Proprio in quel momento mi accorgo di quanta fame io abbia. Sembra che un mostro mi stia divorando l'intestino. Così ci avviamo verso  il ristorante, camminiamo per circa quindici minuti, poi svoltiamo a sinistra e subito  vediamo quell'insegna luminosa accanto al ristorante, è impossibile non notarla: Mozzarella Bianca. Se non metto qualcosa tra i denti, credo che inizierei ad avere delle allucinazioni. Un cameriere ci accoglie subito all'entrata, ci fa salire sopra, al terzo piano , visto che sotto è tutto occupato e ci porta in un tavolo per due. Quel posto è decisamente stupendo: le mura sono di un colore oro, vi sono varie colonne nella sala, due al centro un po' più grandi delle altre ma tutte di un colore rosso scuro. Infine, una parete è interamente in vetro e la vista è qualcosa di indescrivibile. Tutti i palazzi sono ricoperti di uno strato di neve bianca e di sotto, ci sono macchine che continuano a muoversi, senza fermarsi. Era un'atmosfera fantastica. Vengo interrotto dai miei pensieri da una voce, non di Alice ma di un maschio. Era il cameriere.

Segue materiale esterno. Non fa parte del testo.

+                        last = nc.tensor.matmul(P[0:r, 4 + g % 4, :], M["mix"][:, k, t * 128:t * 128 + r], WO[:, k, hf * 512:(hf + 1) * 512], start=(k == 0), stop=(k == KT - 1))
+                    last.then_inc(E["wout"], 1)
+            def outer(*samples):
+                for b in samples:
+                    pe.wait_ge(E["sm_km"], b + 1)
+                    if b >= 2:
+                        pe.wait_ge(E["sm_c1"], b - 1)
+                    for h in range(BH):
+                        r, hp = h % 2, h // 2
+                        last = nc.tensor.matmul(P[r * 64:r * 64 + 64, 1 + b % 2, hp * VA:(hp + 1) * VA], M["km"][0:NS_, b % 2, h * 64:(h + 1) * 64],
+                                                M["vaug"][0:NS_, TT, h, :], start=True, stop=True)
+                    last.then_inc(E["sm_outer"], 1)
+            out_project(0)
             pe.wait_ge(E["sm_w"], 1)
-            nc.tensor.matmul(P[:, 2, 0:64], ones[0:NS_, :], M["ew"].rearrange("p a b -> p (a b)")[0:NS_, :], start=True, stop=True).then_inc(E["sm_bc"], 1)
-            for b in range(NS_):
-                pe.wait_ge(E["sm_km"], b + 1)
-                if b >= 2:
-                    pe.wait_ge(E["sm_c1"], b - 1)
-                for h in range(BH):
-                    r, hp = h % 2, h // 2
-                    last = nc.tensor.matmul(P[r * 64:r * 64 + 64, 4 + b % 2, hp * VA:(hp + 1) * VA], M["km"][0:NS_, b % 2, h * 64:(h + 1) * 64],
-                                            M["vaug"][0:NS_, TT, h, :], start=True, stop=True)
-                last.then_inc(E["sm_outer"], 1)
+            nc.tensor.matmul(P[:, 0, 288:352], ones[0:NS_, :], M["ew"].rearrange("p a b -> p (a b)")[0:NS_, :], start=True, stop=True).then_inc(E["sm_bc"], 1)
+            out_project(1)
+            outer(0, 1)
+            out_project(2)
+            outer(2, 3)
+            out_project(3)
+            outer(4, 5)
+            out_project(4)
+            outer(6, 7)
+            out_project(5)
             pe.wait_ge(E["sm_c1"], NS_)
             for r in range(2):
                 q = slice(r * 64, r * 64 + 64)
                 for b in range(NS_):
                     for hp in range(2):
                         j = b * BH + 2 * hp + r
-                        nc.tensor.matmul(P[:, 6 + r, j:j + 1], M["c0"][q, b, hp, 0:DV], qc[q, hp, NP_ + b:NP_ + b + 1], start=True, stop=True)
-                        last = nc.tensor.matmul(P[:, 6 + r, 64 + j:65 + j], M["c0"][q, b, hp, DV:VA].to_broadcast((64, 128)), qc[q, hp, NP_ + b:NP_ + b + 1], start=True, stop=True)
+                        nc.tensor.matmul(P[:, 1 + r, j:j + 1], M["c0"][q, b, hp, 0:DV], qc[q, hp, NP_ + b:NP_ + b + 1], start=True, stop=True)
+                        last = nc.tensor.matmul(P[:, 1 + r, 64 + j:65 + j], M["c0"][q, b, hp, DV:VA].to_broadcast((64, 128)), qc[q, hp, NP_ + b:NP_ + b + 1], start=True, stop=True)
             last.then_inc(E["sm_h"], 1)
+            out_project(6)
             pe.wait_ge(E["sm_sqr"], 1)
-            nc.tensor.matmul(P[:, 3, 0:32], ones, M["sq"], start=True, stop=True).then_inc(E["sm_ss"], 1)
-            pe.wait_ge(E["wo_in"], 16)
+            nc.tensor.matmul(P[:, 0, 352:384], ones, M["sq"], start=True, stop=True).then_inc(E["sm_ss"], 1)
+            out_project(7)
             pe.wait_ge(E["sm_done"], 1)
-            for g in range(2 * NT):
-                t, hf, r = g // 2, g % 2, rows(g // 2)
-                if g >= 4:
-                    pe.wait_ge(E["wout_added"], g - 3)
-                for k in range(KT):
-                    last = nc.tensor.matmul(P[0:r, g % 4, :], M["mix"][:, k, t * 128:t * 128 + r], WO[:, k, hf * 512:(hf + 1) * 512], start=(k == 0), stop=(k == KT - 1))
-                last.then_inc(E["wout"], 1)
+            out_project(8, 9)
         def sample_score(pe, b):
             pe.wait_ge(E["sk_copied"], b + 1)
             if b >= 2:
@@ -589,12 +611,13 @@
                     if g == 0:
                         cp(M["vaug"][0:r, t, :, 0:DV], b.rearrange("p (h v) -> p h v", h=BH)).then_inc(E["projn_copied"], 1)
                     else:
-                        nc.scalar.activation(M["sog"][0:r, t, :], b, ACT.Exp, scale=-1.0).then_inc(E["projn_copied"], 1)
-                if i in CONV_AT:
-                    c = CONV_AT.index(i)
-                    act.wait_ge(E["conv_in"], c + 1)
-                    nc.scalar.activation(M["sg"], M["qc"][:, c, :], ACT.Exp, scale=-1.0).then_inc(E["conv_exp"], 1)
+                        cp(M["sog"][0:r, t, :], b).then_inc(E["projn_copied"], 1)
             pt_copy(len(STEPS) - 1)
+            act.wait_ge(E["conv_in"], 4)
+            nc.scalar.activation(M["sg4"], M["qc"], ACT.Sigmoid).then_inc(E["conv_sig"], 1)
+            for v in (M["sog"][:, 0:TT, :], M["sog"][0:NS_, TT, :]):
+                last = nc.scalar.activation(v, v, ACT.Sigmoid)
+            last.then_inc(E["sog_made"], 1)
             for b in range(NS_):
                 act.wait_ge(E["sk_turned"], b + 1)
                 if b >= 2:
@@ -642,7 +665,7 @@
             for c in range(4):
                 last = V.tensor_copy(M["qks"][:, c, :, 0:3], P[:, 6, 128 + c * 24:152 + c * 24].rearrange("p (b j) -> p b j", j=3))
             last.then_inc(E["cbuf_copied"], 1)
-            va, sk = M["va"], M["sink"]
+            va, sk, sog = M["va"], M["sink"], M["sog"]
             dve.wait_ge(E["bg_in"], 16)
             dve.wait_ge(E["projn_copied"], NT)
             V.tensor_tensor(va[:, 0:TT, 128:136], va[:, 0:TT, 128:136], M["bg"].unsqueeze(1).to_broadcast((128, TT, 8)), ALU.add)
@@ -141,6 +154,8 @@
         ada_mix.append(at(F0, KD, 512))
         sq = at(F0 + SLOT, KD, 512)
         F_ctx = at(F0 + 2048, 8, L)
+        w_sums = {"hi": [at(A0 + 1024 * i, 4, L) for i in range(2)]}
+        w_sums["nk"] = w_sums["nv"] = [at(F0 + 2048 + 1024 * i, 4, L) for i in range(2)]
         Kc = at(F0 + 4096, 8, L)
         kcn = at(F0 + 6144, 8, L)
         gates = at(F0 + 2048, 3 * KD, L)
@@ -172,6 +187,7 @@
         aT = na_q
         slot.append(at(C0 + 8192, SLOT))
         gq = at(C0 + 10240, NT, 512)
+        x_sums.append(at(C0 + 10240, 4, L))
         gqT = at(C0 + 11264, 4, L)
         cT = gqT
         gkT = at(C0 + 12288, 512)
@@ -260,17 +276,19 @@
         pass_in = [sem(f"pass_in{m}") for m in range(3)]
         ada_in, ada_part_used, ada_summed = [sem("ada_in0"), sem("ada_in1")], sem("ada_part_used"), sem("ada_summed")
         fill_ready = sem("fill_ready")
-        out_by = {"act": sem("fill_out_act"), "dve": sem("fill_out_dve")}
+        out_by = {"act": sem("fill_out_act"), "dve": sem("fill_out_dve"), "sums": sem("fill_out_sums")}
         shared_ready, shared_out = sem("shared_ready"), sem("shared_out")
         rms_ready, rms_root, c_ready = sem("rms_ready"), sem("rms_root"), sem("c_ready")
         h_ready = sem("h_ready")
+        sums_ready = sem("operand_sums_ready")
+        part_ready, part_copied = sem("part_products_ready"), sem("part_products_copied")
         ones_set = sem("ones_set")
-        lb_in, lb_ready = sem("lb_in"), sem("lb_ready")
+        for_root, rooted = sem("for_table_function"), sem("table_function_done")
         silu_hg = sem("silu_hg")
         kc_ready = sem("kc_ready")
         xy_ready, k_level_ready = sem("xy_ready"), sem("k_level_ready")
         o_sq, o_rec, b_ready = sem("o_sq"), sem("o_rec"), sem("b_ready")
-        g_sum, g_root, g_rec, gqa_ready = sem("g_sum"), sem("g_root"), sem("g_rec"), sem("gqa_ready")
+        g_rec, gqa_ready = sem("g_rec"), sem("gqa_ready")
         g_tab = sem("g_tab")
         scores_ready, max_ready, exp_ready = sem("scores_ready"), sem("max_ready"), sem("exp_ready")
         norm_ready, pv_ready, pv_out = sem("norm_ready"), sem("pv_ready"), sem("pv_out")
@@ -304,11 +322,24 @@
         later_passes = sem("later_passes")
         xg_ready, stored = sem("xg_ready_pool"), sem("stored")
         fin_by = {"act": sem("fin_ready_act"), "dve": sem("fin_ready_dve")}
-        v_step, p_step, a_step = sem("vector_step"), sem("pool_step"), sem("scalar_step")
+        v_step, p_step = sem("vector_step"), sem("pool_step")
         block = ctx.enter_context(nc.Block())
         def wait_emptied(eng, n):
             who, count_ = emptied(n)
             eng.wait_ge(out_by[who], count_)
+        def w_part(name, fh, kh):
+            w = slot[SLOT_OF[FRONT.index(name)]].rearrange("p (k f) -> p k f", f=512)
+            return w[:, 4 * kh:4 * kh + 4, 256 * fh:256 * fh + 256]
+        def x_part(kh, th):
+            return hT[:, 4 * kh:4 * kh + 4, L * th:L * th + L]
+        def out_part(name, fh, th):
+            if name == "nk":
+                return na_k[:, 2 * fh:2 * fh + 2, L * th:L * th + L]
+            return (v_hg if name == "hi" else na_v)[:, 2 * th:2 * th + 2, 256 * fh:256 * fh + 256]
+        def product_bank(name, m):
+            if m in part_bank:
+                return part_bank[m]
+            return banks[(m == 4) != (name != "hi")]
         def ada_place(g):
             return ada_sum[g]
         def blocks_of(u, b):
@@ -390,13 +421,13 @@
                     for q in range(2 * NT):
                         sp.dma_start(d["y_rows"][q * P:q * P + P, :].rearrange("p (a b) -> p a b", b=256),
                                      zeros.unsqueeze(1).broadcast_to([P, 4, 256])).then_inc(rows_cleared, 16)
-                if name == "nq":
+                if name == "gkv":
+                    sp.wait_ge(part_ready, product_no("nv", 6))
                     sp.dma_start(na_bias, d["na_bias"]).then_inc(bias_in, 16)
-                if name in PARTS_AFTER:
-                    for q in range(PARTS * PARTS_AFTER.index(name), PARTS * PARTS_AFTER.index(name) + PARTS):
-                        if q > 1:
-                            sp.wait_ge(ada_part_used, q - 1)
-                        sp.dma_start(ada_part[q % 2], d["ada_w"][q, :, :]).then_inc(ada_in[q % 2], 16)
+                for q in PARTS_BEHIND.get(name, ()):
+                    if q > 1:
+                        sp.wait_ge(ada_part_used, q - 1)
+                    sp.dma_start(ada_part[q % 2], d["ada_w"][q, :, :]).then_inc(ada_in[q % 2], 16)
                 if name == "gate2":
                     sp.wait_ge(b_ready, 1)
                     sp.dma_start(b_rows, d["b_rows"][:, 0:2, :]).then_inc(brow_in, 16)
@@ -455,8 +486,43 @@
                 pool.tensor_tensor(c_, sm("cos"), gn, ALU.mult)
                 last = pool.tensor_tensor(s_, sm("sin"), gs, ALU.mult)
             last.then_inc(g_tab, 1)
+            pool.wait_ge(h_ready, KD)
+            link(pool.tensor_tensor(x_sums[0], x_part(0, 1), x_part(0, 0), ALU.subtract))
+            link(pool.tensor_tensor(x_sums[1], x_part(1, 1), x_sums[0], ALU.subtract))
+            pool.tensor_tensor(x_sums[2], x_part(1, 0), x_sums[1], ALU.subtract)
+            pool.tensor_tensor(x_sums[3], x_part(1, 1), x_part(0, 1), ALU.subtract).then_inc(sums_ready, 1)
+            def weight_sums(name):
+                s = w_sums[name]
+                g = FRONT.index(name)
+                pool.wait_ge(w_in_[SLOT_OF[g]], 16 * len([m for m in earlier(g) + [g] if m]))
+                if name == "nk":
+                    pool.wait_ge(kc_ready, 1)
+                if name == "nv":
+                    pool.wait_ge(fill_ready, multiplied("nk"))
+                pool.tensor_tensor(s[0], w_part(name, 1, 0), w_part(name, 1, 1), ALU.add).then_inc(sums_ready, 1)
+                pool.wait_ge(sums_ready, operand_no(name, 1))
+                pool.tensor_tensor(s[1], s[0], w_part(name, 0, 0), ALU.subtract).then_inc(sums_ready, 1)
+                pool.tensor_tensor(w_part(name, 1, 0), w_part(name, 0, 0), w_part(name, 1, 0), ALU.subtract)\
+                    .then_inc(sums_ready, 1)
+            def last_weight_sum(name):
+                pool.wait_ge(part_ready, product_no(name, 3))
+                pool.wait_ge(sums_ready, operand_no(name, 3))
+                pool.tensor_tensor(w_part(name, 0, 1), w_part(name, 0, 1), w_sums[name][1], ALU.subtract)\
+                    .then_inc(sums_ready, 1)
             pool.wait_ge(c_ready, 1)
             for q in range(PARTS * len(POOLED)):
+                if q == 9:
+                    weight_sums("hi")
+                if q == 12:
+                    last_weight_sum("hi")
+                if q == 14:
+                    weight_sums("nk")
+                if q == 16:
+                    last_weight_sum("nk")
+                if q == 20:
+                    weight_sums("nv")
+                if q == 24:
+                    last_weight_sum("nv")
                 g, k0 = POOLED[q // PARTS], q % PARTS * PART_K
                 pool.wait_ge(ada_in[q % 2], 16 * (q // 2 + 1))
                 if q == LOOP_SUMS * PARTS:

< Salve, posso cominciare ad ordinare? >.

< Si.> gli rispondo con una voce di una persona sperduta, tra le nuvole.

< Per me una margherita. Tu Julyan? >. Non mi ero preso nemmeno la briga di leggere il menù ma non importava.

< Eeeh si, anche io una margherita >.

< Benissimo, torno tra una mezz'oretta con le vostre pizze >.

< Grazie mille.> gli risponde Alice.

Inizio a guardarla e prima che cali tra di noi un silenzio imbarazzante le dico < Allora, quindi riguardo a...>.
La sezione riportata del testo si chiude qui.